Miller, who transformed regional grocer Fred Meyer into a supermarket behemoth before it was sold to Kroger earlier this year, knows fixing Rite Aid will be an uphill battle, so he's bringing three top lieutenants to help him. "Bob really cares about the customer, and that wasn't always an attitude that pervaded Rite Aid," says Meredith Adler, analyst at Lehman Bros. "He's a talented manager and a real straight shooter."

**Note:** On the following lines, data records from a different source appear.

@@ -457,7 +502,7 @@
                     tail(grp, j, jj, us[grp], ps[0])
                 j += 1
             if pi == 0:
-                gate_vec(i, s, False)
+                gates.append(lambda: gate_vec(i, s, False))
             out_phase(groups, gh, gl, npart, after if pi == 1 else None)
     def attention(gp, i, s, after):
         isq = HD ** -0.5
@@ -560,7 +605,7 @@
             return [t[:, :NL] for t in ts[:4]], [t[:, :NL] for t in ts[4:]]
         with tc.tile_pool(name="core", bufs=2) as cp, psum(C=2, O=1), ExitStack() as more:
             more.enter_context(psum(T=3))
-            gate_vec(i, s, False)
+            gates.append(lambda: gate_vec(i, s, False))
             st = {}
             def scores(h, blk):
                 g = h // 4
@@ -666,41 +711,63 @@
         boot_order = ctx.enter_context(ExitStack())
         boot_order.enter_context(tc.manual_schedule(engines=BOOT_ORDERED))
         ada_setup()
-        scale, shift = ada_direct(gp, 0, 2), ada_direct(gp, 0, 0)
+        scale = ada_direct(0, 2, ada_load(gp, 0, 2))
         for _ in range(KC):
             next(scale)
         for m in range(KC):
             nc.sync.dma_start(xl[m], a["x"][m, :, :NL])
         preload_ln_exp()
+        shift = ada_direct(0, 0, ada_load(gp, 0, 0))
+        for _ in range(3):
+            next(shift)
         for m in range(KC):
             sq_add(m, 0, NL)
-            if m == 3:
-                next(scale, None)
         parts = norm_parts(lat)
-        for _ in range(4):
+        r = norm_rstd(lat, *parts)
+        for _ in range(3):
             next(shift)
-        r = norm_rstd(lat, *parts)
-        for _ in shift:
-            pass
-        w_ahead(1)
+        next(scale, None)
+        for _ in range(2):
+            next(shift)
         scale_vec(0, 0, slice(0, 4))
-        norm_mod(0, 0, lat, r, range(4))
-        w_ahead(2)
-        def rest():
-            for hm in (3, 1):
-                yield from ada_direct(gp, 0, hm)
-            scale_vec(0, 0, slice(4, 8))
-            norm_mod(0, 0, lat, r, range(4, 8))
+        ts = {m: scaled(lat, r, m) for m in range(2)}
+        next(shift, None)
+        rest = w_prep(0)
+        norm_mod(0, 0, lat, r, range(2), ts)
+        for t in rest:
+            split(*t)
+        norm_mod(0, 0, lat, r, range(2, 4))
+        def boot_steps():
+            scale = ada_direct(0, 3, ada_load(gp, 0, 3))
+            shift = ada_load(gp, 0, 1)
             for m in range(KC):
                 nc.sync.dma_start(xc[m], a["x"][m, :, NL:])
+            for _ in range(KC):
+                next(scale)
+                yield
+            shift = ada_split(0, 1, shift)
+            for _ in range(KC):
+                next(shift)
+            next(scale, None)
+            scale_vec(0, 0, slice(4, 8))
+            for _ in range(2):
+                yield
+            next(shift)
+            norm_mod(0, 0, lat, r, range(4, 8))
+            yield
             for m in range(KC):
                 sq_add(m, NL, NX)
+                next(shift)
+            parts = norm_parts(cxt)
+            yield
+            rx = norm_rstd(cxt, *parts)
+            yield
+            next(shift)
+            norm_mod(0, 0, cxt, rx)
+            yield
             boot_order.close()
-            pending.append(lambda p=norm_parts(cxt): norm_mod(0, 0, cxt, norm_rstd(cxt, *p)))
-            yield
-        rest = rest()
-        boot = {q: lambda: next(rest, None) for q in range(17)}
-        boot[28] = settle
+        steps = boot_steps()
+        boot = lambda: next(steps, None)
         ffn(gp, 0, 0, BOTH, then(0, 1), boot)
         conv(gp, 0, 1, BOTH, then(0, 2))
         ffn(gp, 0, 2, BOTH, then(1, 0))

Still, Miller inherits a case study in the perils of trying too hard to please today's growth-hungry stock market. As the drugstore industry has consolidated into a few dominant national chains, Martin Grass (son of Rite Aid founder Alex Grass) nearly doubled the number of outlets, buying independents and refashioning smaller locations into 10,000-sq.-ft. convenience stores. That kind of real estate doesn't come cheap. In 1996, Grass shelled out $1.4 billion for a thousand Thrifty PayLess drugstores on the West Coast. Then a year ago, he spent $1.5 billion on PCS Health Systems, a pharmacy-benefit manager that oversees employees' prescription coverage. Even Miller, whose retailing career began in high school as a bottle sorter for a California grocer, admits, "I wouldn't have been able to manage all that."
Though he'll continue to modernize older stores, Miller says he'll significantly slow the frenetic pace of expansion and cut back the company's costly advertising blitz. Rite Aid has rescheduled $2.7 billion of its debt, and before long, it should announce a deal to sell PCS. As for the underperforming, oversize stores on the West Coast, Miller insists he will rejuvenate, not unload them. Wall Street announced a measure of approval: Rite Aid stock closed at $11.50, up about $3 for the week. And with baby boomers and senior citizens fueling a boom in prescription drugs, Miller is confident he can cure Rite Aid's ills: "This is the fastest growing sector in retail." Now if he can just impose some financial discipline, he might be able to keep pace with it.